Bioinspired Structure/Function Studies that Leverage Proton-Responsive Secondary Coordination Spheres and Ligand-Based Redox Sites

利用质子响应二级配位球和基于配体的氧化还原位点的仿生结构/功能研究

• 批准号: 9300466
• 负责人: John Gilbertson
• 金额: $ 36.41万
• 依托单位: WESTERN WASHINGTON UNIVERSITY
• 依托单位国家: 美国
• 财政年份: 2017
• 资助国家: 美国
• 起止时间: 2017-07-01 至 2021-06-30
• 项目状态: 已结题
• 来源: https://reporter.nih.gov/project-details/9300466
• 关键词: Active Sites; Amination; Amines; Amino Acids; Anodes; Area; Binding; Binding Sites; Biological; Biomimetics; Chemicals; Chemistry; Complex; Development; Electrons; Environment; Family; Glare; Halogens; Health; Human; Hydrogen Bonding; Investigation; Ions; Kinetics; Ligands; Metals; Methodology; Modeling; Nitrites; Oxidation-Reduction; Play; Process; Property; Proteins; Protons; Reaction; Regulation; Research; Role; Series; Site; Specific qualifier value; Structure; Structure-Activity Relationship; System; Transition Elements; Translating; base; innovation; metalloenzyme; novel; oxidation; protonation; reaction rate; scaffold; small molecule; synergism; synthetic construct

Project Summary/Abstract The aim of the research described in this proposal is to develop a series of unique and innovative complexes to translate metalloenzyme active site reactivity and selectivity to the realm of synthetic constructs for the study biologically relevant reactions.
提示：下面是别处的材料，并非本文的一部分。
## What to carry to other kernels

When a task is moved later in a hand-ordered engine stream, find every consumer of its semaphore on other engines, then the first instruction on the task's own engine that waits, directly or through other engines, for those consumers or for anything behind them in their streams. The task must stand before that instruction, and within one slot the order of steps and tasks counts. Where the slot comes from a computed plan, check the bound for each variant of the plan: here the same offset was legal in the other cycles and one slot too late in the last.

Many metalloenzymes catalyze reactions that involve either oxidation or reduction of substrate, vital for maintaining human health, and these chemical transformations are generally multi-electron redox processes. The protein environment plays a significant role in the regulation of the reduction potentials to match the specified chemistry of the active site through the use of H-bonding and redox-active amino acids located in the secondary coordination sphere. In other words, the function of health-related metalloenzymes can be understood within the context of changes in the environments proximal to the metal center(s). One glaring weakness of many biomimetic systems is the inability to regulate both the protonation state and the reduction potential of the active site. We plan to overcome these weaknesses by integrating a proton responsive secondary coordination sphere and ligand-based redox-active sites within a single metal- ligand construct. The hypothesis is that by utilizing the redox-active pyridinediimine (PDI) scaffold, it will be possible to unburden the proton-responsivity of the complex from the ligand-based redox-active sites to independently tune both the structural properties of the metal-ligand scaffolds (secondary coordination sphere) and the redox properties (ligand-based redox active sites). We propose that this approach is an effective way to model the reactivity of natural metalloenzymes. Ultimately, the results from this research will lead to a new class of bioinspired complexes that display the elegant control over reactivity that is observed by metalloenzymes. Specific Aims include: (1) Develop a class of bioinspired metal-ligand complexes based on the PDI scaffold that contain proton-responsive secondary coordination spheres. (2) Probe the relationship between the ligand protonation state and the ligand-based redox-active sites. (3) Leverage the proton-responsive secondary coordination sphere and ligand-based redox sites for small molecule activation.

项目概要/摘要 本提案中描述的研究目的是开发一系列独特和创新的复合物 将金属酶活性位点的反应性和选择性转化为合成结构的领域以供研究 生物学相关的反应。许多金属酶催化涉及氧化或氧化的反应 减少底物，对于维持人类健康至关重要，这些化学转化通常是 多电子氧化还原过程。蛋白质环境在还原调节中起着重要作用 通过使用氢键和氧化还原活性来匹配活性位点的特定化学的潜力 氨基酸位于次级配位层。换句话说，与健康相关的功能 金属酶可以在靠近金属的环境变化的背景下理解 中心。许多仿生系统的一个明显弱点是无法调节质子化 状态和活性位点的还原电位。我们计划通过整合 质子响应性二级配位球和单一金属内基于配体的氧化还原活性位点 配体构建体。假设通过利用氧化还原活性吡啶二亚胺（PDI）支架，它将 可以将配合物的质子响应性从基于配体的氧化还原活性位点减轻到 独立调节金属配体支架的结构特性（二级配位球） 和氧化还原性质（基于配体的氧化还原活性位点）。我们认为这种方法是一种有效的方法 模拟天然金属酶的反应性。最终，这项研究的结果将带来新的 一类仿生复合物，显示出对反应性的优雅控制，这是由 金属酶。 具体目标包括： (1) 开发一类基于PDI支架的仿生金属配体配合物，其中包含 质子响应二级配位层。 (2)探究配体质子化状态与配体氧化还原活性之间的关系 网站。 (3) 利用质子响应二级配位球和基于配体的氧化还原位点 小分子活化。